JT: No, I shouldn't have thought that he ever scripted anything, really. No, he'd got the idea from reading Singe, Riders To the Sea, and there's a two volume description of the Aran Islands by Singe when he lived there called Aran Islands.

Although he couldn't use a screwdriver or anything like that he was a very practical man and as I've said before very innovative. He was always ahead technically on things in some ways, especially on photography. He developed Nanook of the North in the Arctic. The printer he used, we didn't have electricity and the window was blocked up and they had a hole in the woodwork that blocked the window, which let the light in to be the printer light. And he was very good at getting the other people and trusting other people to do the work. He trusted me to develop this damn thing, which was fair risk really for someone who is 17 to develop it. It wasn't a costly feature but there was a certain amount of money as involved. In some ways he was not unlike Grierson, he was very good with young people, in encouraging them. And having confidence in them.

SP: You must have been very nervous because if you did a days shooting and then you went to do the processing, was that in the same evening as you shot?

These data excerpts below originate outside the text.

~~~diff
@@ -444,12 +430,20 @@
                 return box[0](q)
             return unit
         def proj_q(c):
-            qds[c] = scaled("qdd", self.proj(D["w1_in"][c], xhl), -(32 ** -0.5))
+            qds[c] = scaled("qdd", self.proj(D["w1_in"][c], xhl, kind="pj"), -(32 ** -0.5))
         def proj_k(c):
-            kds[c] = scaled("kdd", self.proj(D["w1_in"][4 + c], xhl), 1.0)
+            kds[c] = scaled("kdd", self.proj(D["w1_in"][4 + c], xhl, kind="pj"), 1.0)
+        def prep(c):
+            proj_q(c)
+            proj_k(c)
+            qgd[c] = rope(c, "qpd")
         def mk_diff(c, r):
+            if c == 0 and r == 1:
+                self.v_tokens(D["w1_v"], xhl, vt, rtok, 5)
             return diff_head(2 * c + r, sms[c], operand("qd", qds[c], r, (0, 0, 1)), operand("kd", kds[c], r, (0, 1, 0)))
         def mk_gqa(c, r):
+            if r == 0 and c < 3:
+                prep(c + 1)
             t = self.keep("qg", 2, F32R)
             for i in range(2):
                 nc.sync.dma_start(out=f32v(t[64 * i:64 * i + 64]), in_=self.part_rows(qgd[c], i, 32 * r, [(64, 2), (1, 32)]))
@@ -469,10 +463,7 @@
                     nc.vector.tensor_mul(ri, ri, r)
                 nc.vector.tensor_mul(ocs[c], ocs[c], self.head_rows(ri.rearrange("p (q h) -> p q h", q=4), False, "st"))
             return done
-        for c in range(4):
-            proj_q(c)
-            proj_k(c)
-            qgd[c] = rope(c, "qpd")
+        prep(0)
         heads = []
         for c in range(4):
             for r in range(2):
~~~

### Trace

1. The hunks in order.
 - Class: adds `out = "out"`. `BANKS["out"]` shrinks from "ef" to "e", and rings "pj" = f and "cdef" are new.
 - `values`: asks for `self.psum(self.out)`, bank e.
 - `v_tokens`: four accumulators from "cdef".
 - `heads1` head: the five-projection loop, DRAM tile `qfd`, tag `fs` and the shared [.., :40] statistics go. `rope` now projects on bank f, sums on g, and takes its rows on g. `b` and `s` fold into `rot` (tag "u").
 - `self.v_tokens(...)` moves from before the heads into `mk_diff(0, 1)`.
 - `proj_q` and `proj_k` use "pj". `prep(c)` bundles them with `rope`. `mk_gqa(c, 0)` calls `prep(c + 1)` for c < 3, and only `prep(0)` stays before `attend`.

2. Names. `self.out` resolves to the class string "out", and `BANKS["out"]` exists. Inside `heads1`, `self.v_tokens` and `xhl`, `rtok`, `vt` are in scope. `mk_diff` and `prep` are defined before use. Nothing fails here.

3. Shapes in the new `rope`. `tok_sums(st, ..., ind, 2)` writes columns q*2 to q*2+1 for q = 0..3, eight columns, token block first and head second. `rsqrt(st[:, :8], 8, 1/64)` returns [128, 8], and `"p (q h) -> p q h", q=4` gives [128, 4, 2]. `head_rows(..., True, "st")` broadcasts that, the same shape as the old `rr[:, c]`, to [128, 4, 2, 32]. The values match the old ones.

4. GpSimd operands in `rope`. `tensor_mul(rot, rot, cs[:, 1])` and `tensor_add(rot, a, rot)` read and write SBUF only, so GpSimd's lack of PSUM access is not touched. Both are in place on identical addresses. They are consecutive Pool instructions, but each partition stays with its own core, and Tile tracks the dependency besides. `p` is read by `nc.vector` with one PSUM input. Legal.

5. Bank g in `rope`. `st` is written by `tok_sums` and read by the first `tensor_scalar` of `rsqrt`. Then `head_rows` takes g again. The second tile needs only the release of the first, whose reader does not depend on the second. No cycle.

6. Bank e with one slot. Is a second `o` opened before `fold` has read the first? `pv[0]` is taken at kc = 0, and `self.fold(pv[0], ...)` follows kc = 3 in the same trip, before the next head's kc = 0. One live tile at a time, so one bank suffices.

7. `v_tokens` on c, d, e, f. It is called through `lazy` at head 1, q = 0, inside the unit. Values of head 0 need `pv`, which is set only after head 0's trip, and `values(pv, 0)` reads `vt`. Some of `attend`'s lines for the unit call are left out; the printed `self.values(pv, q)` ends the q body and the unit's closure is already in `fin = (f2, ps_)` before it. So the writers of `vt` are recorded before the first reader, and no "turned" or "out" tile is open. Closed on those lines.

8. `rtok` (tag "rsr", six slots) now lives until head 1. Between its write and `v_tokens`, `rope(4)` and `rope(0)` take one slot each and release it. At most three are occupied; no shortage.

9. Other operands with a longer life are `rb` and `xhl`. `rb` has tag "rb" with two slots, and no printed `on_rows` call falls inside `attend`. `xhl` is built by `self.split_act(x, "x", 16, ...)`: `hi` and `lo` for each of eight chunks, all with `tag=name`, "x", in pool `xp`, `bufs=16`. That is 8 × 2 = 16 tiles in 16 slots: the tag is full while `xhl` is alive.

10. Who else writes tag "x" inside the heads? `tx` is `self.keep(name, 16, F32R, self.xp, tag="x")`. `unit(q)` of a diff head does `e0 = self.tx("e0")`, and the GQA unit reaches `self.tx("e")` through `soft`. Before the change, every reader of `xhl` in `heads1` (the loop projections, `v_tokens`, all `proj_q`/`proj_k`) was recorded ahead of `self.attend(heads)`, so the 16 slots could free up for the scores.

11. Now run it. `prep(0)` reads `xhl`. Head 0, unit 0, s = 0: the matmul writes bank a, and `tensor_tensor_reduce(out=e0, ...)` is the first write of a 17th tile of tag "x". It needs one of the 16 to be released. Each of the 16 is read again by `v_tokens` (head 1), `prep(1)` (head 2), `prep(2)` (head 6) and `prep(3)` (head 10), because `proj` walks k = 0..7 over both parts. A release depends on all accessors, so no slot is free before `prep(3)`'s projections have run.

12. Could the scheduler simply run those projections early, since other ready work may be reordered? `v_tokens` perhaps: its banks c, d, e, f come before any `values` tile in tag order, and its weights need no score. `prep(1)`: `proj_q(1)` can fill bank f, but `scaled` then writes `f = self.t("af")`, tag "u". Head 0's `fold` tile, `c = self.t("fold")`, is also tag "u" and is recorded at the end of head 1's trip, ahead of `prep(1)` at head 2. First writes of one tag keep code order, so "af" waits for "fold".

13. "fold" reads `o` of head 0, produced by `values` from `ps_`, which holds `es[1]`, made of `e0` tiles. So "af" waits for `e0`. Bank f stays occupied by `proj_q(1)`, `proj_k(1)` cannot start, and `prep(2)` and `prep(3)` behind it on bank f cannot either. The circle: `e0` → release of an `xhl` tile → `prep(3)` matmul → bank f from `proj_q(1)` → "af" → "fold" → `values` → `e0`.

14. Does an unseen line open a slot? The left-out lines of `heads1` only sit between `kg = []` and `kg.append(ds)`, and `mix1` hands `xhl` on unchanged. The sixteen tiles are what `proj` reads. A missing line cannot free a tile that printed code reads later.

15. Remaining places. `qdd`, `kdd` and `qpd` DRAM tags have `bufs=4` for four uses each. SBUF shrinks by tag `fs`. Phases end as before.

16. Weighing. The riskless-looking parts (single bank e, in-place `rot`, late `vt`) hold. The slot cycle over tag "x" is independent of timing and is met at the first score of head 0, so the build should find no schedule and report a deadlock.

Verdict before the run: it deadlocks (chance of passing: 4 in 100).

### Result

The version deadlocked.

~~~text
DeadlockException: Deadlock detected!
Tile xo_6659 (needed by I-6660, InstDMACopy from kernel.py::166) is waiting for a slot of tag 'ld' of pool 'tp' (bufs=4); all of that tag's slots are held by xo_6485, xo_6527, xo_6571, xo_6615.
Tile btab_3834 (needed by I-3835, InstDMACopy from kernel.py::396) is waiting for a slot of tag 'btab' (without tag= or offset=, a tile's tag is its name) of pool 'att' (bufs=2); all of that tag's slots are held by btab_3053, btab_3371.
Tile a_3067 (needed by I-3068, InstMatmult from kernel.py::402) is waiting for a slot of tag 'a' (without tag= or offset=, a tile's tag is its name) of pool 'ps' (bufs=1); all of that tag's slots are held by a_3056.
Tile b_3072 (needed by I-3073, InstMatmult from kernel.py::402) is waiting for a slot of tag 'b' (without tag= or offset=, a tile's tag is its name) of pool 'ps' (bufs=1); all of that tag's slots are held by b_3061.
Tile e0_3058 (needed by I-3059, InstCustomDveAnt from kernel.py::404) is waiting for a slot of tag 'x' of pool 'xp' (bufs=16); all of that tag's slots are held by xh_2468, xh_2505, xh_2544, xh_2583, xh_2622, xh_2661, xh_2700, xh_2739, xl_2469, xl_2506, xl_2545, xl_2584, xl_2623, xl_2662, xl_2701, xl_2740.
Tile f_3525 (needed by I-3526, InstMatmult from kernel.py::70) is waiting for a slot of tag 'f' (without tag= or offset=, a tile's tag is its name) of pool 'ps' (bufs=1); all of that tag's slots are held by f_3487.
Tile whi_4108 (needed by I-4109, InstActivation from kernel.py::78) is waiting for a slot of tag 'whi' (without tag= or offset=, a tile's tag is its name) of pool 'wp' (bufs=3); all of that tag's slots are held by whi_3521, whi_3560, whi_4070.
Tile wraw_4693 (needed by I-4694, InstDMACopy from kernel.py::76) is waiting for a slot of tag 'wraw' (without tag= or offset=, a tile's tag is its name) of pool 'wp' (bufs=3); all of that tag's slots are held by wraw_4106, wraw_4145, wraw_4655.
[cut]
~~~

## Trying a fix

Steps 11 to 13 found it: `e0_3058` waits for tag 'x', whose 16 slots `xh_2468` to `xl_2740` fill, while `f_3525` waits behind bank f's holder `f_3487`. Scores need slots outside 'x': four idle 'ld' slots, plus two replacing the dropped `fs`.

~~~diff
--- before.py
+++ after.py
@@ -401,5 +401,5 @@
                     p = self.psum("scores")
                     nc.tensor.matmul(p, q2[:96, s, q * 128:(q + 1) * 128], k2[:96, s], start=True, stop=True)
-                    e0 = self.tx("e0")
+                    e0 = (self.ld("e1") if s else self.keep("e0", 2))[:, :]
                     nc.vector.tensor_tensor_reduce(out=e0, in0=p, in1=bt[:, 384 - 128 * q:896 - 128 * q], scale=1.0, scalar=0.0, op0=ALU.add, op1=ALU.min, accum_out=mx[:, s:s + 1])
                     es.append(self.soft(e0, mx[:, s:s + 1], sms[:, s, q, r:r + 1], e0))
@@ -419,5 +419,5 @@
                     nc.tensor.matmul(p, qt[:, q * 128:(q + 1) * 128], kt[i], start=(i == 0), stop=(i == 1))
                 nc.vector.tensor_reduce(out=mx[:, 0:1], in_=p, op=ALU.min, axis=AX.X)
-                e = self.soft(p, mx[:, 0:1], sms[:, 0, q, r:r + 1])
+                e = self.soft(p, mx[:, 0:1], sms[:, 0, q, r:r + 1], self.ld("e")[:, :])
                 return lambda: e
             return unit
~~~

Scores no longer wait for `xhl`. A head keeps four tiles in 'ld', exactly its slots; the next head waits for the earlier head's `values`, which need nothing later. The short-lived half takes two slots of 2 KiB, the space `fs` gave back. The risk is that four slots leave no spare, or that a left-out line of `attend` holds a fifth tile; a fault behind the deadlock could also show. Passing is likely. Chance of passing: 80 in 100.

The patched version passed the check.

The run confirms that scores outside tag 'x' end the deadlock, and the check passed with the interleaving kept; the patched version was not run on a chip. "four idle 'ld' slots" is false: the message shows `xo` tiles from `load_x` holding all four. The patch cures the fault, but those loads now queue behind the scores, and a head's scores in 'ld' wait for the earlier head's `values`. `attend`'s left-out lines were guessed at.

JT: Not usually. I'll tell you we started off, we had a 2 kilowat generator which is nothing, one electric fire really. And the drying drums had been made at Gaumont. They were large wooden drums about 6 feet long, by I suppose about 5 feet in diameter. He converted this fish shed which was just an ordinary rough stone shed and lined it with wood and painted to keep the dust down.

SP?. You did all that after you got there.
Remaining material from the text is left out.